Book Walrus Interviews ‘Book Riot’ Blogger, Kelly Jensen, about Gendered Fiction
Kelly Jensen is a librarian who writes about books on the internet. She blogs for several websites and has strong opinions she isn’t afraid to share. Kelly recently wrote an article that has got a lot of people talking, called, ‘Books for Boys and Books for Girls: Problems with Gendered Reading’. It was originally posted at Book Riot before being re-posted at the Huffington Post:
Book Walrus caught up with Kelly afterwards, to ask her a few questions:
You criticize the way people talk about ‘books for boys’ and ‘books for girls’ and suggested this limits the options available to young people. At what age do you think this idea of certain books being ‘for boys’ or ‘for girls’ begins?
It starts at the beginning. We make things pink and blue. We designate some books as “a girl’s guide to” or “a boy’s guide to”. Then when kids enter school, it happens as we impress upon kids who likes to read (girls) and who does not (boys). We don’t do it intentionally; we do it because it’s how we grapple with big issues. We simplify. Gender divides are simplifications. I can’t tell you the number of times I’ve heard teachers, librarians, or authors mention books that weren’t used in class read-alouds because they weren’t “boy books.”
What do you think young people would gain from reading a wider range of books?
They would learn what aspects of a story or book they like, rather than learn what it is people think that they should like. In other words, boys might find they like a little romance in their stories. Girls might find they love a good graphic non-fiction work about sports. It affects pre-teens in the same way it impacts teens or elementary readers. Gatekeepers impact these gender norms — and I don’t think it’s INTENTIONAL and I don’t think it’s MEANT to be harmful. It’s just how it happens.
Do you think the problem has got worse since you were a child?
Hard to say – it’s something I don’t know I consciously paid attention to until I became a librarian, and I’ve been a librarian for about five years now. I guess if anything, maybe it’s become something we’ve all become more conscious of.

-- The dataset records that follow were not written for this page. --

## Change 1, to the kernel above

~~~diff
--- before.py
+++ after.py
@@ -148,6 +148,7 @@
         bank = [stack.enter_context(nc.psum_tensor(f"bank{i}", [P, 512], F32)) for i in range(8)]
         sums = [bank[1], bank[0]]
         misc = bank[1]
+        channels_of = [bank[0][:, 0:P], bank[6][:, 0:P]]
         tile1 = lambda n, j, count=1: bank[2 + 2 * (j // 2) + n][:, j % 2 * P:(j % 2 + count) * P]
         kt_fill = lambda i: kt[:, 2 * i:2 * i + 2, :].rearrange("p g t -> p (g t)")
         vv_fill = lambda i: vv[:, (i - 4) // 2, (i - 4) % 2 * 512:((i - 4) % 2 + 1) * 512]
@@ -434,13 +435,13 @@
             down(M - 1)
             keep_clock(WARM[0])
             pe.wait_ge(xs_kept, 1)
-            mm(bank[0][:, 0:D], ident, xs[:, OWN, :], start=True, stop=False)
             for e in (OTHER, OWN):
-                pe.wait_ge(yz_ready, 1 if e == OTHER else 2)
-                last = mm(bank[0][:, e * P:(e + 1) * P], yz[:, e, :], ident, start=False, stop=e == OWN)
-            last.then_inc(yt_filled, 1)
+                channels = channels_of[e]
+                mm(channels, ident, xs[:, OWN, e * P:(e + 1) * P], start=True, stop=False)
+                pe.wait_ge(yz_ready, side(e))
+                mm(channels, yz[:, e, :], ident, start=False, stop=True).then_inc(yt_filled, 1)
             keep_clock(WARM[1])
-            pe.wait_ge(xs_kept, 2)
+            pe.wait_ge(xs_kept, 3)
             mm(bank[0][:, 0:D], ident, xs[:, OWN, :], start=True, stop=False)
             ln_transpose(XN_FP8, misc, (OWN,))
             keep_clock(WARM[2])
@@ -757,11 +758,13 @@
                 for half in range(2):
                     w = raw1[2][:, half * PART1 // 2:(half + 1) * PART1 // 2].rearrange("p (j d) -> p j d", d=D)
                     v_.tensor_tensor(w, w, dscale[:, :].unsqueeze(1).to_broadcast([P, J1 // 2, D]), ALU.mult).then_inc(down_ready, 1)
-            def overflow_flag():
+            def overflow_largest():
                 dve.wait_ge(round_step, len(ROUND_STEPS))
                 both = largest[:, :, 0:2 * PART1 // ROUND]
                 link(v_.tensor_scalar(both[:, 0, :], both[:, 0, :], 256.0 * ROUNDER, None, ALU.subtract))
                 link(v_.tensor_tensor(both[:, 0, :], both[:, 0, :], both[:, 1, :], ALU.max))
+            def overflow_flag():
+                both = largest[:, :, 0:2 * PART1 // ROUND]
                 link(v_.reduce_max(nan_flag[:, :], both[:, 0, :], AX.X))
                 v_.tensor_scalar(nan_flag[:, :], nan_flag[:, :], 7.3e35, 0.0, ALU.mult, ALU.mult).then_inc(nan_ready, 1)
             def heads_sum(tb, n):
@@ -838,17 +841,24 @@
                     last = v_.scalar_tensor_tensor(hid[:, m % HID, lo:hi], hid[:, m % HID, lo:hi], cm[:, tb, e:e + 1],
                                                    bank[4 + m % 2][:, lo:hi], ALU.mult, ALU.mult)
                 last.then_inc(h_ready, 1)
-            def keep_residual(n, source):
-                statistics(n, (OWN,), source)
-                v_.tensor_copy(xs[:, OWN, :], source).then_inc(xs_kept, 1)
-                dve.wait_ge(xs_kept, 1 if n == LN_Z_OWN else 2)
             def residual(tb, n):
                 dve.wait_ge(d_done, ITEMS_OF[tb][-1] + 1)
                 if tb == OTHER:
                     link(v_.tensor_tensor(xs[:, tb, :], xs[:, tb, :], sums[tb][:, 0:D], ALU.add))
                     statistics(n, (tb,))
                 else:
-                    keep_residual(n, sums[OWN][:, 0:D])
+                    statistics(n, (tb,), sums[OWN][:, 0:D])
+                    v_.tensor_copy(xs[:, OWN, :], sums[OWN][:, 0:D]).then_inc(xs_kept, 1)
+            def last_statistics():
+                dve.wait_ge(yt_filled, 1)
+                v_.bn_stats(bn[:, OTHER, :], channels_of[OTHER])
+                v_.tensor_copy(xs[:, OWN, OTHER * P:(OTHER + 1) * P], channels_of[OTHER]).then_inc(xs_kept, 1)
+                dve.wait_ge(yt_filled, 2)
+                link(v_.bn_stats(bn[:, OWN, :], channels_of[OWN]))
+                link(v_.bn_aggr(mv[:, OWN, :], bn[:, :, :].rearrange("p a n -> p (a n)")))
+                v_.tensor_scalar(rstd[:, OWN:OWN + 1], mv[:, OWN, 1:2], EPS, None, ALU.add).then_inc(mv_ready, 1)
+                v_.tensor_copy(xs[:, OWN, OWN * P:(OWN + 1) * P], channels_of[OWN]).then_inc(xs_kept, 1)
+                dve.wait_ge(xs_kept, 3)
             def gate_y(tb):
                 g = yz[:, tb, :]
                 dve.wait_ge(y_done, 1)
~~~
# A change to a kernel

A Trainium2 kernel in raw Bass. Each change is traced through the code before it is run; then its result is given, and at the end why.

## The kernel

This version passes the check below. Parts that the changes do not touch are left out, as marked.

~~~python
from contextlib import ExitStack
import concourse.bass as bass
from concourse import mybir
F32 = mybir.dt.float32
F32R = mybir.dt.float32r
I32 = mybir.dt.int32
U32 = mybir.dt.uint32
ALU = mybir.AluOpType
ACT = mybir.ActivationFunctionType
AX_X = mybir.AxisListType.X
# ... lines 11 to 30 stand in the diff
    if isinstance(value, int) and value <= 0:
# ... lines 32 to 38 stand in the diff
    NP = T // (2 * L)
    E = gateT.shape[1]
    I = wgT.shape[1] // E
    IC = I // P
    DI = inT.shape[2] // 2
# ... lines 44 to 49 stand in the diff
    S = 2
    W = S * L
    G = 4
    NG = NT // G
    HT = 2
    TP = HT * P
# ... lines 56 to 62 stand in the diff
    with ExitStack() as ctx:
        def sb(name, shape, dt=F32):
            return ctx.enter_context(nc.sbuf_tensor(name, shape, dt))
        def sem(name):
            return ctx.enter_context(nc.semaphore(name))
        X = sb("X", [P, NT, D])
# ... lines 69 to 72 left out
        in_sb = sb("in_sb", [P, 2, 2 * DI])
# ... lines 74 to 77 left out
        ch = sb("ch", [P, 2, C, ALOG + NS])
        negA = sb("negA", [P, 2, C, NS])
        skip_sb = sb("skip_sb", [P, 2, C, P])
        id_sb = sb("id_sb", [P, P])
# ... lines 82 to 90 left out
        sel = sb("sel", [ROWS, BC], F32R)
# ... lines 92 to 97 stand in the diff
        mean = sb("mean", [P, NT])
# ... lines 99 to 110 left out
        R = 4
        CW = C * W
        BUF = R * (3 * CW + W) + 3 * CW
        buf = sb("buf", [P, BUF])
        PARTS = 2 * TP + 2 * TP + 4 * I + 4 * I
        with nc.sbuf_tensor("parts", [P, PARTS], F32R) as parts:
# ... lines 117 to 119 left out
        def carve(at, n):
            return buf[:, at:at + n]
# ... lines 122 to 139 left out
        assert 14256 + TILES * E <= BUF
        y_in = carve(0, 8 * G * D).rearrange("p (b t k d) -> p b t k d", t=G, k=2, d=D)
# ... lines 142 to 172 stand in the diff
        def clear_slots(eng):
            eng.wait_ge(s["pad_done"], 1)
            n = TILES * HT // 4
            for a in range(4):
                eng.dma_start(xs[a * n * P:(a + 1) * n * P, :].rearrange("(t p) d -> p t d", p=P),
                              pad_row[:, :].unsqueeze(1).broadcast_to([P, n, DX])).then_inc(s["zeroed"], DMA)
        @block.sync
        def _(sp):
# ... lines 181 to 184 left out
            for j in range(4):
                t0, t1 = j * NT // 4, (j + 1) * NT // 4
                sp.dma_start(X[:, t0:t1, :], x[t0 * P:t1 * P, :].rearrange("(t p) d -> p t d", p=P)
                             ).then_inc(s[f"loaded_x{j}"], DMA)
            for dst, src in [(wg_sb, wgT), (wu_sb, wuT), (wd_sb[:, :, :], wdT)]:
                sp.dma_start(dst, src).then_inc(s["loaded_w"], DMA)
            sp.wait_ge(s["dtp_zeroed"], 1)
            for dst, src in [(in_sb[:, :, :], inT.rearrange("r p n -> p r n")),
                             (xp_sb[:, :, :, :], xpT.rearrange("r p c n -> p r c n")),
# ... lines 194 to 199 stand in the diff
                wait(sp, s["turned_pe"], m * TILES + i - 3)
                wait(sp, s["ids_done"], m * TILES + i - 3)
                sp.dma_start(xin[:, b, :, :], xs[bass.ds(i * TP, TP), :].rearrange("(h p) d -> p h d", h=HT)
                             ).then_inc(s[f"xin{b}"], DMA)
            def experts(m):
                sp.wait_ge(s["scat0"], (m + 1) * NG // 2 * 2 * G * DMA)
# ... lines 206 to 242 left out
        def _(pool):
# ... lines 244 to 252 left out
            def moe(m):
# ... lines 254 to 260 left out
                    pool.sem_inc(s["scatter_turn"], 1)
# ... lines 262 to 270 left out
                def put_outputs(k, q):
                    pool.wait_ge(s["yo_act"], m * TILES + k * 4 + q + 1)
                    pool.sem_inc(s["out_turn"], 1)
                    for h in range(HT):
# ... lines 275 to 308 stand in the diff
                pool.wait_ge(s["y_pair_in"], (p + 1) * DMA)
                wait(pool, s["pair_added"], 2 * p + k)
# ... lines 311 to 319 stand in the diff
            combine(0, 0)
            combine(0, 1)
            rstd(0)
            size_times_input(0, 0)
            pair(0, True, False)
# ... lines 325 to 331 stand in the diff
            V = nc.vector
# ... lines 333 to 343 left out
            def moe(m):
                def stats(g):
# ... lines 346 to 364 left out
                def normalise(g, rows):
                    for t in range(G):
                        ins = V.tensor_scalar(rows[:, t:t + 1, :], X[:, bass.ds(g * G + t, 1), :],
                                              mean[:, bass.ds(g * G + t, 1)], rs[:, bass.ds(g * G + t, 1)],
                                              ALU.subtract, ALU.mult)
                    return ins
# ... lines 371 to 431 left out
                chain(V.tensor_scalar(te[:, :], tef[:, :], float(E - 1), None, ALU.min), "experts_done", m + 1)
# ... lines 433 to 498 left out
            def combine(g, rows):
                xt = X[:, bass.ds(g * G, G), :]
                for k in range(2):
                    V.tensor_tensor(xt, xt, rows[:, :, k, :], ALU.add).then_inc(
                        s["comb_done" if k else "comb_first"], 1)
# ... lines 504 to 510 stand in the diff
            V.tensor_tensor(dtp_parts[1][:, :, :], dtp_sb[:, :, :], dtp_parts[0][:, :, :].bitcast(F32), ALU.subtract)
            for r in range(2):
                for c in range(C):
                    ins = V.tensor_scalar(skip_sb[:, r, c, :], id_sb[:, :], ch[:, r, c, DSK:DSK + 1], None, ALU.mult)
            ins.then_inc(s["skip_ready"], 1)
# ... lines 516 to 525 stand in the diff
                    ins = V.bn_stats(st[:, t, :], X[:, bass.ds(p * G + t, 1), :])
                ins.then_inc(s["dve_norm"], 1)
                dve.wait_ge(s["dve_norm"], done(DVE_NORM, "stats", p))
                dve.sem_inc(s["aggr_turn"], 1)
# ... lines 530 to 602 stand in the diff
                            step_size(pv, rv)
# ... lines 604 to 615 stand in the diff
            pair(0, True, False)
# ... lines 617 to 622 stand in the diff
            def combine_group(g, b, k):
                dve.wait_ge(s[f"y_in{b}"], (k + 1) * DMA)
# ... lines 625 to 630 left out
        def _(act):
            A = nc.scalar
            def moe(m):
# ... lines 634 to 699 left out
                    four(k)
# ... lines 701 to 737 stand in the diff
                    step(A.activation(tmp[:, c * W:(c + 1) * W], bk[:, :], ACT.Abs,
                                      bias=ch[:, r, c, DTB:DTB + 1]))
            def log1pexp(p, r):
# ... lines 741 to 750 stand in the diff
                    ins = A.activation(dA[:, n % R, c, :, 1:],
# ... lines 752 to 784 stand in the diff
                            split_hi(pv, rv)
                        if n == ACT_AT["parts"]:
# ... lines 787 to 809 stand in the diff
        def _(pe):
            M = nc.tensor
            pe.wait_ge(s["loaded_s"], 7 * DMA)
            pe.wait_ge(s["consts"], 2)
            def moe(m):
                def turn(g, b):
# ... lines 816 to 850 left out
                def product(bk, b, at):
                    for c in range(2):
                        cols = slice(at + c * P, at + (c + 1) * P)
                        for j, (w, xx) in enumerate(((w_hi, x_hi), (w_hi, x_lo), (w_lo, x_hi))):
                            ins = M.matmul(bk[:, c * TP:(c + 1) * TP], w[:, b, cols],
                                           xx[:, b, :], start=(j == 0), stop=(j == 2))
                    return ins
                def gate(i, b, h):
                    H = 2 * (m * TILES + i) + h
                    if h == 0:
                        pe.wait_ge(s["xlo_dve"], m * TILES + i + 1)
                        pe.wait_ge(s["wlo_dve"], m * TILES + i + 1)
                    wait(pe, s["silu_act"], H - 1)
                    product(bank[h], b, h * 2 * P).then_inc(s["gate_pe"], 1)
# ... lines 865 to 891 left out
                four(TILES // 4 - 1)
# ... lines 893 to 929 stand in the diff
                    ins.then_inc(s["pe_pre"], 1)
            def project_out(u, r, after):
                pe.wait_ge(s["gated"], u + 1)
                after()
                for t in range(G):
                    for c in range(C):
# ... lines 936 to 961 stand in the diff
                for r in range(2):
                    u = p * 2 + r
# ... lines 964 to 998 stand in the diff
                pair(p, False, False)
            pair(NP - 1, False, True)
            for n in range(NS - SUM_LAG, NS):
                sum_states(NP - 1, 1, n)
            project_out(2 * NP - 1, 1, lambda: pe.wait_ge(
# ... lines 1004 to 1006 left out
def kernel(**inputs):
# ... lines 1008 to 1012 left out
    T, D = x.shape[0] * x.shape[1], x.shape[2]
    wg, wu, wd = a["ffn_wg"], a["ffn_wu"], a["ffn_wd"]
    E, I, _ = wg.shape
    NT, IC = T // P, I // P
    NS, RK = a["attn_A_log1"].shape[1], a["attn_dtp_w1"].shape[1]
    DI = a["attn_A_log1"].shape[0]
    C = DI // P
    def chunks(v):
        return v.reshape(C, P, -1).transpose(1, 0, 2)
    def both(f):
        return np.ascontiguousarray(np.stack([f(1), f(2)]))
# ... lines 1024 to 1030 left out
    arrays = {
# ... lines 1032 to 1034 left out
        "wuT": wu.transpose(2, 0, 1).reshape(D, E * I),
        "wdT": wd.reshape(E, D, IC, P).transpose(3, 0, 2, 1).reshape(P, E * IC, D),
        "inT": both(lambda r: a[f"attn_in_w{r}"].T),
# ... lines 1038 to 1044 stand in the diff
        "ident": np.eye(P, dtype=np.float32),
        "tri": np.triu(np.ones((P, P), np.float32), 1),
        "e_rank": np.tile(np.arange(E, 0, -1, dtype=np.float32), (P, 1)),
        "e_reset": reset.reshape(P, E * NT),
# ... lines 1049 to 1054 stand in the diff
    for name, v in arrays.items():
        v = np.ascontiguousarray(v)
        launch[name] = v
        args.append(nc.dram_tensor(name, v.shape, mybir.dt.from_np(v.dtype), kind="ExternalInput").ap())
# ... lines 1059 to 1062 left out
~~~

Do you think it is partly created by the publishing industry? I am thinking of specially commissioned series like the Rainbow Fairies for girls.
I don’t think the publishing industry helps solve the problem – my friend Jackie wrote a post last summer about a pair of books, one designated “for boys” and one designated “for girls.”
Her post: http://interactivereader.blogspot.com/2012/06/sexist-much.html
The post caused a huge stir, which she followed up on: http://interactivereader.blogspot.com/2012/06/dont-accept-sexism-or-today-in-dont.html
Scholastic pulled the book. That says a LOT to me – they accepted they’d made a poor choice, took responsibility, and then followed through with action. THAT SAID, I do not think series like the Rainbow Fairies series or the series which could be aimed at boys HAVE to be aimed at them. I know plenty of younger boy readers who loved the Rainbow Fairies series; it’s their parents, their teachers, their librarians, and so forth who steer them away or impress upon them those books aren’t “meant” for them.
Book Walrus has noticed that a lot of the books considered to be ‘for boys and girls’ are funny books, for example those by Roald Dahl and David Walliams. Why do you think this is?
All books are for both boys and girls. I don’t think it’s any one genre that is for one or the other. I think humor, as well as sports books or non-fiction or romances or stories about families, pets, construction, and so forth, are for both boys and girls when we allow them to be. It’s us – adults, gatekeepers – who put the labels out there that they are not.
Which children from fiction do you think make the best role models for young people today?
I’m totally not qualified to answer this. Every child is an individual and every child is going to find the role model that inspires them in their reading.